The method may be deployed in the treatment of fluid streams, including
aqueous suspensions and dispersions such as are produced in mining and mineral
processing, sewage treatment, power generation, pulp and papermaking, sludge
dewatering, food and dairy manufacturing, and industrial liquid waste applications, but
is not limited to these applications.
The method comprises obtaining a sample that is an offtake of a main or major
flow of the fluid stream, the sample offtake containing the particles of varying size
present in the fluid stream.

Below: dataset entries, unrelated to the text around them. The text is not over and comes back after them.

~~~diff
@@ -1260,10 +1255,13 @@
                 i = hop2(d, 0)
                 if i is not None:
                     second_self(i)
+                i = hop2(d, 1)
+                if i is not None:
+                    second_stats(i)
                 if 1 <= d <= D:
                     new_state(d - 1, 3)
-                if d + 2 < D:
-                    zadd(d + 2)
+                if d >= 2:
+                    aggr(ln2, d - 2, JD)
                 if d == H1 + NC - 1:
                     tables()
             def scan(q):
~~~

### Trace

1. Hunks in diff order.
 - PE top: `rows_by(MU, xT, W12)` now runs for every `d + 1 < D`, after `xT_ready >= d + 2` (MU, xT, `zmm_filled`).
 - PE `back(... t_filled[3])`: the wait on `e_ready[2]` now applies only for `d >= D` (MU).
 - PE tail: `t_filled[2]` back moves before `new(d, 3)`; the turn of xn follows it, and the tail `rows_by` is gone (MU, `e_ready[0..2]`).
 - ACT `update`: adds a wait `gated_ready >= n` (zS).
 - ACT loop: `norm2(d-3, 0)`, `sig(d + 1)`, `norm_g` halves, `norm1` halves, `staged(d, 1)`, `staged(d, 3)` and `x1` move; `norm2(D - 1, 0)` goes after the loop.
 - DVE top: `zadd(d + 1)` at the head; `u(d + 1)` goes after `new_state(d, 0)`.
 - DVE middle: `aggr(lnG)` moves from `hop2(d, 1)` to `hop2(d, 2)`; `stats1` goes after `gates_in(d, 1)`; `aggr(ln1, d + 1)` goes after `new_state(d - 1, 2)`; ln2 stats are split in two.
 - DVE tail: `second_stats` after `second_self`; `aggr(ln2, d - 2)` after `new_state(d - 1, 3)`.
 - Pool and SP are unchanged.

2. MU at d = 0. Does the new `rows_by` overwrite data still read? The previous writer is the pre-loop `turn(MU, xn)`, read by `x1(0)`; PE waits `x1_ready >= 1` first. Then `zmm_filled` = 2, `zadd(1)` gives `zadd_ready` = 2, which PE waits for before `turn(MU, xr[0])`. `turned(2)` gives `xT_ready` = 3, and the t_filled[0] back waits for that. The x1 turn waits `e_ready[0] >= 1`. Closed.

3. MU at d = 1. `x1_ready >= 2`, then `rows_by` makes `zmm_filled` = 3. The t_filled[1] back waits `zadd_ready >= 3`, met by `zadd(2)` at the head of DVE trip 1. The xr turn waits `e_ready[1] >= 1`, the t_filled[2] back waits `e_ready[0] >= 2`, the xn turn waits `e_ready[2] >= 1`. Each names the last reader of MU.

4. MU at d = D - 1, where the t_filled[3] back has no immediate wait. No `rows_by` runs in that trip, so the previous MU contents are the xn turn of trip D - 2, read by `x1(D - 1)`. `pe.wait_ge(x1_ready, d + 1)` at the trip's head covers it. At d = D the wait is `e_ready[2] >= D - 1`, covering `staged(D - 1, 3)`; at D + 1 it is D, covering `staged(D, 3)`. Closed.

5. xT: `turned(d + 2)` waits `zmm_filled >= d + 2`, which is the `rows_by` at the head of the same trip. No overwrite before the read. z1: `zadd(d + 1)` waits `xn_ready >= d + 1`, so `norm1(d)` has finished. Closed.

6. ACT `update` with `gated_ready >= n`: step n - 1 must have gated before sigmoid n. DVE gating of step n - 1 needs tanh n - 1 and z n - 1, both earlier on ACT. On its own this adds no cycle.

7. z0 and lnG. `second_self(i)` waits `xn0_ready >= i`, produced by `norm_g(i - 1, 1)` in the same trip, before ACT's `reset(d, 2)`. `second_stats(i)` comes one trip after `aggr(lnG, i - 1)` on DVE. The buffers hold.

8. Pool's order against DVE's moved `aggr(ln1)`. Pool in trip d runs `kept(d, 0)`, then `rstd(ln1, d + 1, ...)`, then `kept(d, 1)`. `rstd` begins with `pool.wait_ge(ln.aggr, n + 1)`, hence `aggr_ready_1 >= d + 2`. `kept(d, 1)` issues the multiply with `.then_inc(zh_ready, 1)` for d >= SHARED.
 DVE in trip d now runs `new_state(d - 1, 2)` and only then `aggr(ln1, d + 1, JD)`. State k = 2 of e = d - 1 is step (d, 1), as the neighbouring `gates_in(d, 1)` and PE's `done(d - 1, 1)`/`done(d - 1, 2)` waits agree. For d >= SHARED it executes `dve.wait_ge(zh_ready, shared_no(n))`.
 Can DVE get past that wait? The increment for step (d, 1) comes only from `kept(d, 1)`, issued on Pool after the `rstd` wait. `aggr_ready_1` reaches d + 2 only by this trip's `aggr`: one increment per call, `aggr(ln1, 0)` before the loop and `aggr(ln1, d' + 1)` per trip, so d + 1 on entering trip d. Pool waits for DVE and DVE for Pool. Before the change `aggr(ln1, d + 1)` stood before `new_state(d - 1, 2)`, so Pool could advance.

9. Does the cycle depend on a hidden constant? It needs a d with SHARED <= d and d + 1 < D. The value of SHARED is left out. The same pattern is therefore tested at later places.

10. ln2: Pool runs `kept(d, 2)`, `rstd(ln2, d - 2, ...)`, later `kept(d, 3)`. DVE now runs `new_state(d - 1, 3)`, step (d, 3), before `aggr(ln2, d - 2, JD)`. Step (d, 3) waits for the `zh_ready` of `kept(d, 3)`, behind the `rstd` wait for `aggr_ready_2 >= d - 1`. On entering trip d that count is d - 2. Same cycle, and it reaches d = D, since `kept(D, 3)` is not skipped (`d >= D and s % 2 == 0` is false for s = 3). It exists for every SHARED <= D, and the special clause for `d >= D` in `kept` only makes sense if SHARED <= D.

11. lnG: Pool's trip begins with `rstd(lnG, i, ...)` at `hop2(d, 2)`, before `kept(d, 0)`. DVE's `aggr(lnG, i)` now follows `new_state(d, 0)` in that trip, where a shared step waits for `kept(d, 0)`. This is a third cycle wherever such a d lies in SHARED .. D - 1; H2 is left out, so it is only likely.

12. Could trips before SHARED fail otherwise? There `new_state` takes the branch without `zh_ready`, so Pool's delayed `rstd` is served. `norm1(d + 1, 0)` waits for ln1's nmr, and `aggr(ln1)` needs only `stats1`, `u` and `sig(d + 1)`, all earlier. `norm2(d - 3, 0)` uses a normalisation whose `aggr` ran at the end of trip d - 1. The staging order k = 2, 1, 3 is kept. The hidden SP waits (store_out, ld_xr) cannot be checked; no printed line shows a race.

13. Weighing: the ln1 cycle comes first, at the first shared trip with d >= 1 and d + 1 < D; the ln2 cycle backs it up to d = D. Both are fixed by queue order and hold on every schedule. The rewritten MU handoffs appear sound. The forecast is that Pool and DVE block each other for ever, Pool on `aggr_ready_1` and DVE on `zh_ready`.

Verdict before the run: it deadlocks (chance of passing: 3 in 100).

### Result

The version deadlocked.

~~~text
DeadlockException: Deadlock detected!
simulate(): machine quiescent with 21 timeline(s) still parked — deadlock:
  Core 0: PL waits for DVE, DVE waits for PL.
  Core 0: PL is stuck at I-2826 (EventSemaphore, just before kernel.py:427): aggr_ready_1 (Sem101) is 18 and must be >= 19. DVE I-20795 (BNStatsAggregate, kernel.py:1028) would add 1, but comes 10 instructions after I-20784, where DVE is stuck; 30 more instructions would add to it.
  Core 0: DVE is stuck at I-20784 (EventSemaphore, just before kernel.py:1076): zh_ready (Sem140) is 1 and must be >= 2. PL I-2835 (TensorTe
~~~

The sample may be obtained at one, or at various stages
or locations of a fluid treatment regime (e.g. from a feed or tailings pipe, treatment (e.g.
settling or thickening) vessel, filtration stage, holding vessel or settling pond, etc.).

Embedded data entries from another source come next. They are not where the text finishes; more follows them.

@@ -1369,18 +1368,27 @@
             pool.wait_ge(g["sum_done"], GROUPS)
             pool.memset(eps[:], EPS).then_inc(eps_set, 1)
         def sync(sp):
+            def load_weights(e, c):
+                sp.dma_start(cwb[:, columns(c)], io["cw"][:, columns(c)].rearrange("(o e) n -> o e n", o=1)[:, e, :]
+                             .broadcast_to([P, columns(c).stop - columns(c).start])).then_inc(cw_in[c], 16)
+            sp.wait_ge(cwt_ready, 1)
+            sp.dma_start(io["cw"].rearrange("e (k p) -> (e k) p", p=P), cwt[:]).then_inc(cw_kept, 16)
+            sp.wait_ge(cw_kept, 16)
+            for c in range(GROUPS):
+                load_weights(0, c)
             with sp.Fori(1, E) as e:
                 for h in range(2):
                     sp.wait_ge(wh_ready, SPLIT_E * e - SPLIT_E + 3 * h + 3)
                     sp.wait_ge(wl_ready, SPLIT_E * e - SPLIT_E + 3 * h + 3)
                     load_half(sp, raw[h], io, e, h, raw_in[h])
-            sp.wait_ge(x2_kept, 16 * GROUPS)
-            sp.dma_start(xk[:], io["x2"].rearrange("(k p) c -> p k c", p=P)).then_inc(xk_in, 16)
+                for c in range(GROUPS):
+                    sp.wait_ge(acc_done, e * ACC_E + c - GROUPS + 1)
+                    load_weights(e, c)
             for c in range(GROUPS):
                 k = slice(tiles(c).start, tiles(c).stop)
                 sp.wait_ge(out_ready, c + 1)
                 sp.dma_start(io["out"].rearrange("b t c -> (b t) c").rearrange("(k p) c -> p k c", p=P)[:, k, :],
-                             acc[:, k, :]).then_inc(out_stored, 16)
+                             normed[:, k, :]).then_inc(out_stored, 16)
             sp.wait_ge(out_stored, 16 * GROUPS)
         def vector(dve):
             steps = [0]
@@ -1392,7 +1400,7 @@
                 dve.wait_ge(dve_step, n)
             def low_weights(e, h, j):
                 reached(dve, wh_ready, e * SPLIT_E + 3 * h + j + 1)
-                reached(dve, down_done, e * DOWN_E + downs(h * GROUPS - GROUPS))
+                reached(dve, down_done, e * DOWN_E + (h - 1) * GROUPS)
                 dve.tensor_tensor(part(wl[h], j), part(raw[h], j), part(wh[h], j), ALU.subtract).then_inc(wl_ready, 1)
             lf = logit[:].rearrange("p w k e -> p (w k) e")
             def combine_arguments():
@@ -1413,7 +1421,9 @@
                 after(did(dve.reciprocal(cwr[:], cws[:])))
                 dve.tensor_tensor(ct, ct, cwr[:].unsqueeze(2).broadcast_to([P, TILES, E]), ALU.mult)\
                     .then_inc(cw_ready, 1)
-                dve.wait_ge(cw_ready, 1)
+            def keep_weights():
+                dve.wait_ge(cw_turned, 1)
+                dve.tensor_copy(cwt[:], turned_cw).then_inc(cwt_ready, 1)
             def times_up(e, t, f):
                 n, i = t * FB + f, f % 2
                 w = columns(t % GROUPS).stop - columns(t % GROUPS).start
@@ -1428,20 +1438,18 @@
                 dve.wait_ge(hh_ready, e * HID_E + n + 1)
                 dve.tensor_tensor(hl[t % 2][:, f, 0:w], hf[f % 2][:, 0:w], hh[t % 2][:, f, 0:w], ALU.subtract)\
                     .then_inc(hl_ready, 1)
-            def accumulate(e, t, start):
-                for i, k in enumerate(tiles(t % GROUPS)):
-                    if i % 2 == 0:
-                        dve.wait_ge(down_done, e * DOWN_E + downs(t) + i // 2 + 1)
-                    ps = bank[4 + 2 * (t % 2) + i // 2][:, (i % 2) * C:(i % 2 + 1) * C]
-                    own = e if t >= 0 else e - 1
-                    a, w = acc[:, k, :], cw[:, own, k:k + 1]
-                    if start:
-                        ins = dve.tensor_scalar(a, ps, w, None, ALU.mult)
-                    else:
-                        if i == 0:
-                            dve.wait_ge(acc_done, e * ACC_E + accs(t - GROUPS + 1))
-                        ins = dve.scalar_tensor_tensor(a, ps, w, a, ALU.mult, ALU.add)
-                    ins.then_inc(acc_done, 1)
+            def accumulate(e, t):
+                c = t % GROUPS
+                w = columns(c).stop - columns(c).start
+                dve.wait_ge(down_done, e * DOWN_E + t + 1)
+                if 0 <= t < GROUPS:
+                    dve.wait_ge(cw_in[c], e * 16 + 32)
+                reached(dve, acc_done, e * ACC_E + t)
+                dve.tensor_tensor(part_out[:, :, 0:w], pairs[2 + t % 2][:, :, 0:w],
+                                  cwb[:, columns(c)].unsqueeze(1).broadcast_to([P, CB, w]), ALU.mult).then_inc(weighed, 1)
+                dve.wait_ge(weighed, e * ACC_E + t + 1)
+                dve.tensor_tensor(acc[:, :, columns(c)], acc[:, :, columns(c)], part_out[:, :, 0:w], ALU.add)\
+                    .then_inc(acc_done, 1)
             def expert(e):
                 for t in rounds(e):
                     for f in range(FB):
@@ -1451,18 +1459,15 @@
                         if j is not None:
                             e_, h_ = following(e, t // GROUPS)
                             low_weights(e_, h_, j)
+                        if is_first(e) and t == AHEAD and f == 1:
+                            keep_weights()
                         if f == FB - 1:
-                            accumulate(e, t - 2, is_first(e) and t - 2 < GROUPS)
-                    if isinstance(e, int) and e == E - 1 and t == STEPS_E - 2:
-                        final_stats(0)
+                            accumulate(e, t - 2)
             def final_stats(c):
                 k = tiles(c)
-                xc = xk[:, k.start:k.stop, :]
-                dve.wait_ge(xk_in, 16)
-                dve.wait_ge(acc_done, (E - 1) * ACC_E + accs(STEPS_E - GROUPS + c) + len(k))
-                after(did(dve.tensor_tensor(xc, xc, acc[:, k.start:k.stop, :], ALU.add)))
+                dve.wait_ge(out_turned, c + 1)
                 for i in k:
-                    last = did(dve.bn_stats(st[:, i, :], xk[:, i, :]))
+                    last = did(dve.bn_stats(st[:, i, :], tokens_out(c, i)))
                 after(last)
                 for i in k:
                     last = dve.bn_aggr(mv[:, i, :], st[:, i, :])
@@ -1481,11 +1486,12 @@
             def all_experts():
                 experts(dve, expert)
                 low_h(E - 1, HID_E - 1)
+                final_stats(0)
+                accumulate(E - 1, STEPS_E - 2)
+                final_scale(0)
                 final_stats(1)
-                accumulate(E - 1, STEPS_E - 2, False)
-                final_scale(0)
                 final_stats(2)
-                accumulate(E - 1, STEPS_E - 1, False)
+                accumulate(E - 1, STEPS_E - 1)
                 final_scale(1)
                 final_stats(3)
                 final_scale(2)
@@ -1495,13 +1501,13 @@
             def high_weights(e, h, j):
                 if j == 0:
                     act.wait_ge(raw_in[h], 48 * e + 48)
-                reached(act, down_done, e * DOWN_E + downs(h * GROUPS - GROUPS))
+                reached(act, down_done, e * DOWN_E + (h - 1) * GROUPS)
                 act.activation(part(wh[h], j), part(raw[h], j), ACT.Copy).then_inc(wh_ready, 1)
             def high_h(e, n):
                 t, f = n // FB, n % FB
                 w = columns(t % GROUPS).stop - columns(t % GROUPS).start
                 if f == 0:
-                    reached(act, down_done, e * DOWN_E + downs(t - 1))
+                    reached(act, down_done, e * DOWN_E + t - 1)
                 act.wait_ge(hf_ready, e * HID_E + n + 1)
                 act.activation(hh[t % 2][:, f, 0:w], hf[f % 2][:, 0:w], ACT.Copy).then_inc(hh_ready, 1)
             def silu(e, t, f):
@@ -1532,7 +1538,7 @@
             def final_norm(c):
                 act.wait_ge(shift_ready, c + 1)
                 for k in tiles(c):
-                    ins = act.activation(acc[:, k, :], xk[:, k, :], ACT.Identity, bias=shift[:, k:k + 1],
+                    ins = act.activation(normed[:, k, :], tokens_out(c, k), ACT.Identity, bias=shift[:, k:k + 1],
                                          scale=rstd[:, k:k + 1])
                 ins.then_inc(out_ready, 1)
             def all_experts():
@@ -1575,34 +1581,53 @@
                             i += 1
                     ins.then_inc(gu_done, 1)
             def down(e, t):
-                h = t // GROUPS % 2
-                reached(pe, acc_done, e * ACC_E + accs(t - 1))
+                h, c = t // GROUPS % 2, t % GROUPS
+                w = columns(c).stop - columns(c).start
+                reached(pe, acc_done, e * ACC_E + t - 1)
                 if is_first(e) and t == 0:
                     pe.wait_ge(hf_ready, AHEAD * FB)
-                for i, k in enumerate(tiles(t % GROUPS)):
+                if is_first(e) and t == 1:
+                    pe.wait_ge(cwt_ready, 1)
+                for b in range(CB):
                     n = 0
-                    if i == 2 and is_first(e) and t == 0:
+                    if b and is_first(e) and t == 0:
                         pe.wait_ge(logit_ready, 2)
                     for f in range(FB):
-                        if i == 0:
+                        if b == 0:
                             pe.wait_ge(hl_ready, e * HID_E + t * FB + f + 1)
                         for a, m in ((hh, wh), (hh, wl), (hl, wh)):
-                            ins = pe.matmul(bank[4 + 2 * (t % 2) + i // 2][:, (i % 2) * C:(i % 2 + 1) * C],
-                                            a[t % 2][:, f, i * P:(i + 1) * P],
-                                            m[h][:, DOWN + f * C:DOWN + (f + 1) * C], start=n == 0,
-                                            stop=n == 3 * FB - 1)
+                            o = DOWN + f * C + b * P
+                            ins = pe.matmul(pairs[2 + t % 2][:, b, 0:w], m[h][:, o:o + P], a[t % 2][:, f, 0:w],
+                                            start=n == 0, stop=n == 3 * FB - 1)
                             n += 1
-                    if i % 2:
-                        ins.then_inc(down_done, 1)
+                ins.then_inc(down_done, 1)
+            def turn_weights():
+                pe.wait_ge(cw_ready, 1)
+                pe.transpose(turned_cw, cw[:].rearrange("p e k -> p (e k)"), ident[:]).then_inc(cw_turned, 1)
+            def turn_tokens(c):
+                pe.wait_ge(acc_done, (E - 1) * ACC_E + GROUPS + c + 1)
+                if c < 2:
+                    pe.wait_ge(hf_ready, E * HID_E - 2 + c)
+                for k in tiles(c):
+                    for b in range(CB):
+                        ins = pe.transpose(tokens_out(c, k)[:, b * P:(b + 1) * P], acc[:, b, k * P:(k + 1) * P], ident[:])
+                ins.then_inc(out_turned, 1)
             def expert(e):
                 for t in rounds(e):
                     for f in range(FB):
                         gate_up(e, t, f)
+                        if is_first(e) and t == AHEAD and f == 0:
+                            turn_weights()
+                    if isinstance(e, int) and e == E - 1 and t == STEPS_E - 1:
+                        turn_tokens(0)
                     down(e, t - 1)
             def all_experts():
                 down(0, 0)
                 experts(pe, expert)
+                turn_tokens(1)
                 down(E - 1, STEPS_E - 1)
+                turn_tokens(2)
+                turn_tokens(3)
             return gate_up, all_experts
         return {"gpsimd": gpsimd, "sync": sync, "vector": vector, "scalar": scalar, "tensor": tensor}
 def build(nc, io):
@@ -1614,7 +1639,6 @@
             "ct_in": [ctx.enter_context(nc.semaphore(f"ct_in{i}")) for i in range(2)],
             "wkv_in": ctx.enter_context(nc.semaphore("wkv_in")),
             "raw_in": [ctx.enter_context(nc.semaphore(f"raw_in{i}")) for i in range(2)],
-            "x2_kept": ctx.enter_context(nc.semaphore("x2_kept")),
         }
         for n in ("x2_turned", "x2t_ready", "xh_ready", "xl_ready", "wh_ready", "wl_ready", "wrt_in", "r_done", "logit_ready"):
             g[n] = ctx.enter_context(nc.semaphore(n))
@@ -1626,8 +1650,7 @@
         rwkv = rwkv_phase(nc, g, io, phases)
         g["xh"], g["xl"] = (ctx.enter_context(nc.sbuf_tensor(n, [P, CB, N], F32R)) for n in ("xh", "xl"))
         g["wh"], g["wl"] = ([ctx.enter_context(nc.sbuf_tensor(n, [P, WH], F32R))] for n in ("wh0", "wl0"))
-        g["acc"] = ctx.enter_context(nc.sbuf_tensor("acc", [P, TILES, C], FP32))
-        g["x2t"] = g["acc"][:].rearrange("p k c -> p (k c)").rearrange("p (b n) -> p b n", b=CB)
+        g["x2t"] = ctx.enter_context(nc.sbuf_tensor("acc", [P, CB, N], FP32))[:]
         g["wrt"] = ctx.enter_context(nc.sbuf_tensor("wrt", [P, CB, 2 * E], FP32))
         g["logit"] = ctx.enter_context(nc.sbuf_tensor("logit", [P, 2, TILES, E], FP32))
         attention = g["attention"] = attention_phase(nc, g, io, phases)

The sample may be obtained continuously, for example, as a continuous side
stream offtake or a continuous bleed stream offtake of the fluid stream at one of the
various stages or locations of the fluid treatment regime.

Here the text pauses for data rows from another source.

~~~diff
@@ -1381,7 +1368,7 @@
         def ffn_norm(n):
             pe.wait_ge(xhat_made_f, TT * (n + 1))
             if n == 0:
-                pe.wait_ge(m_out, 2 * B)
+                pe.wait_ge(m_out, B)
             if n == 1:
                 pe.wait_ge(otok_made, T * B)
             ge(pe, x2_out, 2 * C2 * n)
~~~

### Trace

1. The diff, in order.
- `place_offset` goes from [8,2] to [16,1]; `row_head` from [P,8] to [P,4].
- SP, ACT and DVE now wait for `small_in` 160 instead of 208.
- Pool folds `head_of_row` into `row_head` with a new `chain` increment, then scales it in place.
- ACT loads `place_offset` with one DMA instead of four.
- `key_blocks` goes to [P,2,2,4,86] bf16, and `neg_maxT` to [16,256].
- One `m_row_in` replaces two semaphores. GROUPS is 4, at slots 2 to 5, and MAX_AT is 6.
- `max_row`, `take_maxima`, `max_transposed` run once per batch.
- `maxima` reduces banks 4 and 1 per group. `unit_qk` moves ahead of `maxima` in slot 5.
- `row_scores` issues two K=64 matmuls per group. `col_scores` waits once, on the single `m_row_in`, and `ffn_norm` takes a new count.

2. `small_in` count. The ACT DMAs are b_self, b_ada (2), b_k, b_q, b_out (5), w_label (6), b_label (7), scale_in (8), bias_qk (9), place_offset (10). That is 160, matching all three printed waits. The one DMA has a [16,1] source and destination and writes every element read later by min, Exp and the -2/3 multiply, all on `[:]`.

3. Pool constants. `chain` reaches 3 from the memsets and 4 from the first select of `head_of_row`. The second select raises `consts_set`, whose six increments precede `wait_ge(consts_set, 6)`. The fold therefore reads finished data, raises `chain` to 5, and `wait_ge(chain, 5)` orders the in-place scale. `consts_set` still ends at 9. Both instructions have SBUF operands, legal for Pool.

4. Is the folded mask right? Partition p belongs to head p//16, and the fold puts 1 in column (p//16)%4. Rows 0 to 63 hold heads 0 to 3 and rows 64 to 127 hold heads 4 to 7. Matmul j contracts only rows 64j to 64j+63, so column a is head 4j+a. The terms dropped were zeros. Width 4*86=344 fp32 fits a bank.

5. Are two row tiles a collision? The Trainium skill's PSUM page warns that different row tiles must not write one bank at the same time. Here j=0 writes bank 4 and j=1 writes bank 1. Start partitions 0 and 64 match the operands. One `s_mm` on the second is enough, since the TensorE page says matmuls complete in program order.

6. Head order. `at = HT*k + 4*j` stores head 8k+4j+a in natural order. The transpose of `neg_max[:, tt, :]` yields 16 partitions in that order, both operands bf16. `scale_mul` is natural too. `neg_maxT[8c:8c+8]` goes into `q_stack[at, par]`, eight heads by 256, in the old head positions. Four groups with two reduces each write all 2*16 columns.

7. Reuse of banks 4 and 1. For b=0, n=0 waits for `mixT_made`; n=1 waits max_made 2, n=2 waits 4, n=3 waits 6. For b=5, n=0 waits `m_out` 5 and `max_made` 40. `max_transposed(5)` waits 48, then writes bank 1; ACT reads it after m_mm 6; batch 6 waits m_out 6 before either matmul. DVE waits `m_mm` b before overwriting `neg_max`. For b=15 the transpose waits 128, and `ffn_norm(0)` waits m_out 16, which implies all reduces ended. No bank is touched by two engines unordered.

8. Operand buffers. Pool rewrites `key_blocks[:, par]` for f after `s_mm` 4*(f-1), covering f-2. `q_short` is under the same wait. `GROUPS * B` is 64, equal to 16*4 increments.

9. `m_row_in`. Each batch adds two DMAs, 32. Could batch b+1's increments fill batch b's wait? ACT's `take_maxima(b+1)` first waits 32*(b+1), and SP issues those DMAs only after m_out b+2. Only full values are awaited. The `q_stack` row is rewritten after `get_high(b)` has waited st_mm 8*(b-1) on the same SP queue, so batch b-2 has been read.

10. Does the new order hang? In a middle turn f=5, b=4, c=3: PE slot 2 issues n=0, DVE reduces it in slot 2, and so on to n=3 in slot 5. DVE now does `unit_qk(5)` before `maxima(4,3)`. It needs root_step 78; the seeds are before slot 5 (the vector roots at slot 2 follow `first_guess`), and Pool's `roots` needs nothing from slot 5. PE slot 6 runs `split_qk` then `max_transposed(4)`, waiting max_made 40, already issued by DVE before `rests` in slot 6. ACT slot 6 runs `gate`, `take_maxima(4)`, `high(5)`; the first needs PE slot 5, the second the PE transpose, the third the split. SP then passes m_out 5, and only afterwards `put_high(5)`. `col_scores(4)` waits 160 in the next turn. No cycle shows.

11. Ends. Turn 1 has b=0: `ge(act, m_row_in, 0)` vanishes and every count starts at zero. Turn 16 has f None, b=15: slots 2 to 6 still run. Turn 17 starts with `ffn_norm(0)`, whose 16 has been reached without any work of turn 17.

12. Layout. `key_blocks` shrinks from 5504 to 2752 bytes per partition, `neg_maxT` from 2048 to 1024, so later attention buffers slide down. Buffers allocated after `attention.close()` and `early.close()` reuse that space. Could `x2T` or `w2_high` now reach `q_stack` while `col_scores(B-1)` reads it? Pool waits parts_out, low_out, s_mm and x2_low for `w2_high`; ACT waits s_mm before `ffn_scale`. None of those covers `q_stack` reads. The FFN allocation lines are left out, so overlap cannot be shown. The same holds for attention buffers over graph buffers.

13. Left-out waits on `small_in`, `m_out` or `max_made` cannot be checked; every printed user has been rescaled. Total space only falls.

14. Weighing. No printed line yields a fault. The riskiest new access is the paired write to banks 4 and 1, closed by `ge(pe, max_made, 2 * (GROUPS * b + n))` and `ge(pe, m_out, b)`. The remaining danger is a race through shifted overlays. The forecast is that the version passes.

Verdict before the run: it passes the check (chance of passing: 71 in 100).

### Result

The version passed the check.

The method also comprises processing the sample offtake to remove particles
therefrom that are above a certain size, the processing obtaining an aliquot that
contains particles from the fluid stream that have a size less than the certain size (e.g.
the undesirable fine particles such as colloidal and sub-colloidal clay in a mining
wastewater stream, or desirable fine particles such as colloidal and sub-colloidal wood
fibers in a papermaking pulp slurry) when they are present in the fluid stream.
Processing of the sample offtake may include filtering, centrifuging, hydrocycloning or
another process to remove large particles therefrom. For example, the sample offtake
may be filtered using e.g. a cross-flow filter, which is self-cleaning, to obtain the aliquot
(in the form of a filtrate). The sample offtake may alternatively or additionally be
filtered through a microporous membrane under vacuum with periodic backflush
18185438_1 (GHMatters) P97118.NZ 23/10/21
cleaning. In another example, the sample may be spun in a hydrocyclone or a
centrifuge to obtain the aliquot (in the form of a centrate) containing the desired particle
distribution. Other self-cleaning apparatus may be employed. Such apparatus can
help to maintain continuity of the method in use. The filtering or centrifuging can be
employed to remove from the sample particles which can otherwise interfere with a
measuring step (e.g. to remove larger particles that are suspended in a wastewater
stream, such as the mineral tailings, mineral residues, sewage sludge, etc.).
In some forms, obtaining and processing the sample offtake to obtain the
aliquot may occur concurrently. In other forms, obtaining the sample offtake and
processing of the sample offtake to obtain the aliquot may occur separately.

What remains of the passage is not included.